I really wish media folks and others would stop referring to Bush as a
"cowboy."  While I know what they mean via American film stereotypes -- the
free-wheeling cavalier [often blood-thirsty] recklessness that allows
viewers vicarious fantasy releases in the safety of their living rooms --
this is really a travesty on bona fide cowboying and a signal disservice to
the Real Cowpuncher.

Among my very top favorite films are Shane and Salt of the Earth.  The
latter, of course, teaches the great importance of  successful on-the-line
Solidarity:  workingclass, inter-ethnic, inter-gender -- against cunningly
vicious and powerful corporate adversaries.  "Salt" is Eternally Real. Shane
depicts a former cowboy and lone gunman who, after voluntarily assisting in
the rallying of frequently frightened homesteaders against a violent
ranching outfit, rides with his gun to a successful and sanguinarily
effective showdown with all of the Enemy [including their own hired gun.]
And Shane, too, is Eternally Real.

George Bush is none of any of those or that.  He's never put himself,
personally and physically, into any kind of  danger anywhere.  Like many who
have never seen Real Violence, he wallows in its rhetoric from the safety of
his Soft Cocoon -- one high up in the Tree, far from the Ground. And that
applies to much of the Et Al. around him as well.

But back to cowboys:

I grew up in Cowboy Country -- and, on my Anglo [mother's side] of  our
Native family, draw in part from Western ranching origins.  All the cowboys
I've known and know [and this includes those in horse ranching as well] are
brave and honorable and courageous guys of many ethnicities -- often working
daybreak to dusk in the roughest and toughest and most cutting edges of the
Natural World.  Much of a cowboy's life is still on horseback and those
buddies can be unpredictable as all hell [I prefer mules, even if they often
try to knock you off via a low hanging limb.]
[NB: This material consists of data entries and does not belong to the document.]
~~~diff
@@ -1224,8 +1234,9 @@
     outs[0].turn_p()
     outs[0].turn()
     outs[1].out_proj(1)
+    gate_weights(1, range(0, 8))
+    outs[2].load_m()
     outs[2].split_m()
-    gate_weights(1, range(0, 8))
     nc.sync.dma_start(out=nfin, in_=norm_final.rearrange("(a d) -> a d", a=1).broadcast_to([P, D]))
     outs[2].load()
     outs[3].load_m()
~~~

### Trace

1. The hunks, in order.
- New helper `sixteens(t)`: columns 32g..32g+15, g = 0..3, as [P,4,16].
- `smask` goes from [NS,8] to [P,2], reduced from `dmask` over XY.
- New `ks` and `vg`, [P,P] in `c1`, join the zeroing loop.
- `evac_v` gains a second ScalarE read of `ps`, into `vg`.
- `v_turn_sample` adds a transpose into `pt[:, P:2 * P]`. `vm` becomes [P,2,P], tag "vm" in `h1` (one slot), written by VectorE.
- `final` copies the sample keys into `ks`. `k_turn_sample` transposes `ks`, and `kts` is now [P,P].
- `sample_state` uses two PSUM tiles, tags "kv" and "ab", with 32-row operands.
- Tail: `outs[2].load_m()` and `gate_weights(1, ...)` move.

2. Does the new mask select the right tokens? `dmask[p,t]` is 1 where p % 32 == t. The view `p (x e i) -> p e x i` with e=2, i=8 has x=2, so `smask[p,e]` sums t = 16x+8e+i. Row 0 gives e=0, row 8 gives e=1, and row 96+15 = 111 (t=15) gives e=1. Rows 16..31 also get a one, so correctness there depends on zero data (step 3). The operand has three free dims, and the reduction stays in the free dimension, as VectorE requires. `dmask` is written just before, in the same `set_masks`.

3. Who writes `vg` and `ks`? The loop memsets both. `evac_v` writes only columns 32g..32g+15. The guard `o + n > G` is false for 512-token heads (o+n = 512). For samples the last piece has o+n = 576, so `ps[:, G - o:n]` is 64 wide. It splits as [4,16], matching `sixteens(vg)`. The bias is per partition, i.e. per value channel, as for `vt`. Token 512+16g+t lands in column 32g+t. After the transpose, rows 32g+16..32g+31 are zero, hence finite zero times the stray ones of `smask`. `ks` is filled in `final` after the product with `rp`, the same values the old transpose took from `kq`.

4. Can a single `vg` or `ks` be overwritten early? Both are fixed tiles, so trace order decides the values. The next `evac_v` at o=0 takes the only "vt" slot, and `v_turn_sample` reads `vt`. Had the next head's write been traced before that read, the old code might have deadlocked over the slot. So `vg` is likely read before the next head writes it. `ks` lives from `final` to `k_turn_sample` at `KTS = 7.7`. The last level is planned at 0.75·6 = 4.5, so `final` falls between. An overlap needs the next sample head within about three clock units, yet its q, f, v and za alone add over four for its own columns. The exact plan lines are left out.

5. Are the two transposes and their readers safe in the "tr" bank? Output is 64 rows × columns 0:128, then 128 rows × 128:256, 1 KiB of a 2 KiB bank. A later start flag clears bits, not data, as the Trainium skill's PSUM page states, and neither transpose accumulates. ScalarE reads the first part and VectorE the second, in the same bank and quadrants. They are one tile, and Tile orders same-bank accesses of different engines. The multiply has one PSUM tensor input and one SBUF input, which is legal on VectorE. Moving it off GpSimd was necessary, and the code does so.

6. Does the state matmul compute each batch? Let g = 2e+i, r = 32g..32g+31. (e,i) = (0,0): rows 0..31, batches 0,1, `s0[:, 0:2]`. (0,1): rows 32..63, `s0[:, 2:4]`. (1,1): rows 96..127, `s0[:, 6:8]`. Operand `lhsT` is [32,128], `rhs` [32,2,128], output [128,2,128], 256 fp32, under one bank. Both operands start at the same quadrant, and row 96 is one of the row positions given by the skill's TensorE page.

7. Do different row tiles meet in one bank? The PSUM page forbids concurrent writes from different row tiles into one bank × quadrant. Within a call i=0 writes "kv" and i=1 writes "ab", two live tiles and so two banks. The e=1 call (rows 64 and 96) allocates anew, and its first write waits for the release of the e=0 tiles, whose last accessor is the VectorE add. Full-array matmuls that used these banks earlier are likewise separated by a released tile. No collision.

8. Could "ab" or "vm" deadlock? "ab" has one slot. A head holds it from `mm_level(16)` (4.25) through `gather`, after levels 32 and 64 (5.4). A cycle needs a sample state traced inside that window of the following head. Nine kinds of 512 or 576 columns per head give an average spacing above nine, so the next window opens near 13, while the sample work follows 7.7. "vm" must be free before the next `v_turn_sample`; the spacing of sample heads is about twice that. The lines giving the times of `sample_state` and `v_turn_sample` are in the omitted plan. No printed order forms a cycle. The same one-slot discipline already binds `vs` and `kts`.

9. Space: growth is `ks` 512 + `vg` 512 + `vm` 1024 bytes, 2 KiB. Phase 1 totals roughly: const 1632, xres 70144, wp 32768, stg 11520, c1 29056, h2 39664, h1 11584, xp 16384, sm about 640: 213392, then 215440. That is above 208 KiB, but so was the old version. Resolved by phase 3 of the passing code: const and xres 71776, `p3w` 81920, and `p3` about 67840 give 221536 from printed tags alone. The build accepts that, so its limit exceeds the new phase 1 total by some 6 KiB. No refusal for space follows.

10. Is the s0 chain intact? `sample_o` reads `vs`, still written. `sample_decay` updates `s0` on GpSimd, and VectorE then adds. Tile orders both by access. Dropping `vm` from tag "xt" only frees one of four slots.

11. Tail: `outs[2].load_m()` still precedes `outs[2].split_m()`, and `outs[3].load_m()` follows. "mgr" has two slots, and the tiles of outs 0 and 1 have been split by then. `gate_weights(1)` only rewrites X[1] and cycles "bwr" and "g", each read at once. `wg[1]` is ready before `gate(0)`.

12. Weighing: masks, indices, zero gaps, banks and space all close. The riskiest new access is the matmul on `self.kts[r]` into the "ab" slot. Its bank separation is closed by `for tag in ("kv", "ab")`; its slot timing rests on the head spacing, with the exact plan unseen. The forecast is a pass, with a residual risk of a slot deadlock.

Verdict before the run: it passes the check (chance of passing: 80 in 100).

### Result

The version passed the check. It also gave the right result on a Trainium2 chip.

Utah-born Big Bill Haywood -- Western Federation of Miners and Industrial
Workers of the World -- who spent an important part of his early life among
the Mormons and Indians [all of whom he liked] and also very much as a
cowboy, put it very well in his classic Bill Haywood's Book:  The
Autobiography of William D. Haywood [New York:  International Publishers,
1929 and many subsequent editions]  -- which I recommend to anyone
interested in American radicalism and high-drama struggle as well as the
American West.  Said he, in a long and very knowledgeable discussion of that
always arduous and often grim world: "The cowboy's life is not the joyous,
adventuresome existence shown in the moving pictures, read about in cheap
novels, or to be seen in the World's Exhibitions . . ."  He pointed out that
"the cowboys and the miners of the West often led dreary and lonesome
lives."

And cowboying  is dangerous. It's still the most dangerous occupation in the
United States.  Coal mining is next. Contemporaries of mine in their Teens
who chose that  life-on-the-range frequently had many broken bones by the
time they hit their mid-twenties.

It would be interesting to see George Bush on a horse, chasing a calf -- let
alone a bull -- through the thorn tearing mesquite.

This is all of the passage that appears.